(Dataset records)
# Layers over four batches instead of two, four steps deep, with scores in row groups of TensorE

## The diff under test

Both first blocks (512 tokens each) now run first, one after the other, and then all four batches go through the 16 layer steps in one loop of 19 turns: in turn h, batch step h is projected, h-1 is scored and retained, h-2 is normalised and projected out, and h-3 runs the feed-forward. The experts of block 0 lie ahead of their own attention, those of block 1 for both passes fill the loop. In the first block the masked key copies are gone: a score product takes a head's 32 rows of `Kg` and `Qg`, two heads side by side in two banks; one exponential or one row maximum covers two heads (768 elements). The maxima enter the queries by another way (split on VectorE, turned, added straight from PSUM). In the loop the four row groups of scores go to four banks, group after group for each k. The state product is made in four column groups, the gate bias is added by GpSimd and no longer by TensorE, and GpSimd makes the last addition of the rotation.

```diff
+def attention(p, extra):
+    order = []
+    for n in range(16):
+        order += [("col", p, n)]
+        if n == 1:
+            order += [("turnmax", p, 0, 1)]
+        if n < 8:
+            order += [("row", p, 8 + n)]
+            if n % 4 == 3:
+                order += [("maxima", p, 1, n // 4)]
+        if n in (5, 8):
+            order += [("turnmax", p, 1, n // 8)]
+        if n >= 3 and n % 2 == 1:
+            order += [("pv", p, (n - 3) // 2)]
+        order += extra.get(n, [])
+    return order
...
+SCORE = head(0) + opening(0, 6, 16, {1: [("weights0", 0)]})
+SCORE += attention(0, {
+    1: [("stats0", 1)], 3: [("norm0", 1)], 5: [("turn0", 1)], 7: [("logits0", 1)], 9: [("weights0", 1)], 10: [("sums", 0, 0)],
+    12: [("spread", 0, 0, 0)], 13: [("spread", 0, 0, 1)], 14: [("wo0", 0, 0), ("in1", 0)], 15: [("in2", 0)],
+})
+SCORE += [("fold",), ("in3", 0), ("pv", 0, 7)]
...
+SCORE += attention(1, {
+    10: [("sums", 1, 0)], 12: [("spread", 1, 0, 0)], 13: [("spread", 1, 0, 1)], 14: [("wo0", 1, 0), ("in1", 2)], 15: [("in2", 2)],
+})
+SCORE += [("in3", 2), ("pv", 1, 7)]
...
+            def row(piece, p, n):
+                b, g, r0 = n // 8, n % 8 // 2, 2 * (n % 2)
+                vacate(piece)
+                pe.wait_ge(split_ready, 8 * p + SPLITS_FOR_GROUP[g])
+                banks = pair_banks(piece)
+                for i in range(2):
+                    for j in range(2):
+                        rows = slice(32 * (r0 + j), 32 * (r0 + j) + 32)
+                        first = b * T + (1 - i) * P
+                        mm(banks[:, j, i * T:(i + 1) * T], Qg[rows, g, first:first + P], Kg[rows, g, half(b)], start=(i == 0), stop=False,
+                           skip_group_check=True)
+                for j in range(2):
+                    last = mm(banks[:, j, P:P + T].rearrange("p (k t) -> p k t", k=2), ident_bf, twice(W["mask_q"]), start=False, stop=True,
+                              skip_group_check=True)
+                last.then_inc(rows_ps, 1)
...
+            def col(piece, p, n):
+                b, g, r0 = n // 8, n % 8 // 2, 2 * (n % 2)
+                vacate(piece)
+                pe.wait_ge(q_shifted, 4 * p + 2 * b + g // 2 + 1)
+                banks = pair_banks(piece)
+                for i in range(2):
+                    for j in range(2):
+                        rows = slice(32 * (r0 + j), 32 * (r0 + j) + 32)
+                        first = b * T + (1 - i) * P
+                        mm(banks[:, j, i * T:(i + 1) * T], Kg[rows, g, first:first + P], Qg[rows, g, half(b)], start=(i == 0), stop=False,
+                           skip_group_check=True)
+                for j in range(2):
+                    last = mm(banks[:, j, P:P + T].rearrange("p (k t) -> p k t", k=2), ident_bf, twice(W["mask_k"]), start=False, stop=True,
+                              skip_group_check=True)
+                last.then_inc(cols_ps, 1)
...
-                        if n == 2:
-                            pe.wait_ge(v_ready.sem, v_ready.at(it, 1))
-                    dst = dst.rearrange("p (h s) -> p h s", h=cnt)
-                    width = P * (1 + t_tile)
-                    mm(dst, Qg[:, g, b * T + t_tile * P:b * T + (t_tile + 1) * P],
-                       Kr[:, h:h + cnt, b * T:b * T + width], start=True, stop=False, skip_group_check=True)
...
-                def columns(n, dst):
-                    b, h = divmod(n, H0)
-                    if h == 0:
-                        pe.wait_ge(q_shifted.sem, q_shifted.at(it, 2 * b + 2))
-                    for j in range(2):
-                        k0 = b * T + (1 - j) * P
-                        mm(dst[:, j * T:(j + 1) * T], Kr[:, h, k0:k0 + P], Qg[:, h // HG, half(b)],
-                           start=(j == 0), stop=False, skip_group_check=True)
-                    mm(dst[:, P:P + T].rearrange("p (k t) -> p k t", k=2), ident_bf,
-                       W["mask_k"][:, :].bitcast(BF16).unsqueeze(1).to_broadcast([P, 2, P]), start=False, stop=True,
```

About this exercise
With nothing left out, transcribe the records above exactly.

Response area
# Layers over four batches instead of two, four steps deep, with scores in row groups of TensorE

## The diff under test

Both first blocks (512 tokens each) now run first, one after the other, and then all four batches go through the 16 layer steps in one loop of 19 turns: in turn h, batch step h is projected, h-1 is scored and retained, h-2 is normalised and projected out, and h-3 runs the feed-forward. The experts of block 0 lie ahead of their own attention, those of block 1 for both passes fill the loop. In the first block the masked key copies are gone: a score product takes a head's 32 rows of `Kg` and `Qg`, two heads side by side in two banks; one exponential or one row maximum covers two heads (768 elements). The maxima enter the queries by another way (split on VectorE, turned, added straight from PSUM). In the loop the four row groups of scores go to four banks, group after group for each k. The state product is made in four column groups, the gate bias is added by GpSimd and no longer by TensorE, and GpSimd makes the last addition of the rotation.

```diff
+def attention(p, extra):
+    order = []
+    for n in range(16):
+        order += [("col", p, n)]
+        if n == 1:
+            order += [("turnmax", p, 0, 1)]
+        if n < 8:
+            order += [("row", p, 8 + n)]
+            if n % 4 == 3:
+                order += [("maxima", p, 1, n // 4)]
+        if n in (5, 8):
+            order += [("turnmax", p, 1, n // 8)]
+        if n >= 3 and n % 2 == 1:
+            order += [("pv", p, (n - 3) // 2)]
+        order += extra.get(n, [])
+    return order
...
+SCORE = head(0) + opening(0, 6, 16, {1: [("weights0", 0)]})
+SCORE += attention(0, {
+    1: [("stats0", 1)], 3: [("norm0", 1)], 5: [("turn0", 1)], 7: [("logits0", 1)], 9: [("weights0", 1)], 10: [("sums", 0, 0)],
+    12: [("spread", 0, 0, 0)], 13: [("spread", 0, 0, 1)], 14: [("wo0", 0, 0), ("in1", 0)], 15: [("in2", 0)],
+})
+SCORE += [("fold",), ("in3", 0), ("pv", 0, 7)]
...
+SCORE += attention(1, {
+    10: [("sums", 1, 0)], 12: [("spread", 1, 0, 0)], 13: [("spread", 1, 0, 1)], 14: [("wo0", 1, 0), ("in1", 2)], 15: [("in2", 2)],
+})
+SCORE += [("in3", 2), ("pv", 1, 7)]
...
+            def row(piece, p, n):
+                b, g, r0 = n // 8, n % 8 // 2, 2 * (n % 2)
+                vacate(piece)
+                pe.wait_ge(split_ready, 8 * p + SPLITS_FOR_GROUP[g])
+                banks = pair_banks(piece)
+                for i in range(2):
+                    for j in range(2):
+                        rows = slice(32 * (r0 + j), 32 * (r0 + j) + 32)
+                        first = b * T + (1 - i) * P
+                        mm(banks[:, j, i * T:(i + 1) * T], Qg[rows, g, first:first + P], Kg[rows, g, half(b)], start=(i == 0), stop=False,
+                           skip_group_check=True)
+                for j in range(2):
+                    last = mm(banks[:, j, P:P + T].rearrange("p (k t) -> p k t", k=2), ident_bf, twice(W["mask_q"]), start=False, stop=True,
+                              skip_group_check=True)
+                last.then_inc(rows_ps, 1)
...
+            def col(piece, p, n):
+                b, g, r0 = n // 8, n % 8 // 2, 2 * (n % 2)
+                vacate(piece)
+                pe.wait_ge(q_shifted, 4 * p + 2 * b + g // 2 + 1)
+                banks = pair_banks(piece)
+                for i in range(2):
+                    for j in range(2):
+                        rows = slice(32 * (r0 + j), 32 * (r0 + j) + 32)
+                        first = b * T + (1 - i) * P
+                        mm(banks[:, j, i * T:(i + 1) * T], Kg[rows, g, first:first + P], Qg[rows, g, half(b)], start=(i == 0), stop=False,
+                           skip_group_check=True)
+                for j in range(2):
+                    last = mm(banks[:, j, P:P + T].rearrange("p (k t) -> p k t", k=2), ident_bf, twice(W["mask_k"]), start=False, stop=True,
+                              skip_group_check=True)
+                last.then_inc(cols_ps, 1)
...
-                        if n == 2:
-                            pe.wait_ge(v_ready.sem, v_ready.at(it, 1))
-                    dst = dst.rearrange("p (h s) -> p h s", h=cnt)
-                    width = P * (1 + t_tile)
-                    mm(dst, Qg[:, g, b * T + t_tile * P:b * T + (t_tile + 1) * P],
-                       Kr[:, h:h + cnt, b * T:b * T + width], start=True, stop=False, skip_group_check=True)
...
-                def columns(n, dst):
-                    b, h = divmod(n, H0)
-                    if h == 0:
-                        pe.wait_ge(q_shifted.sem, q_shifted.at(it, 2 * b + 2))
-                    for j in range(2):
-                        k0 = b * T + (1 - j) * P
-                        mm(dst[:, j * T:(j + 1) * T], Kr[:, h, k0:k0 + P], Qg[:, h // HG, half(b)],
-                           start=(j == 0), stop=False, skip_group_check=True)
-                    mm(dst[:, P:P + T].rearrange("p (k t) -> p k t", k=2), ident_bf,
-                       W["mask_k"][:, :].bitcast(BF16).unsqueeze(1).to_broadcast([P, 2, P]), start=False, stop=True,
```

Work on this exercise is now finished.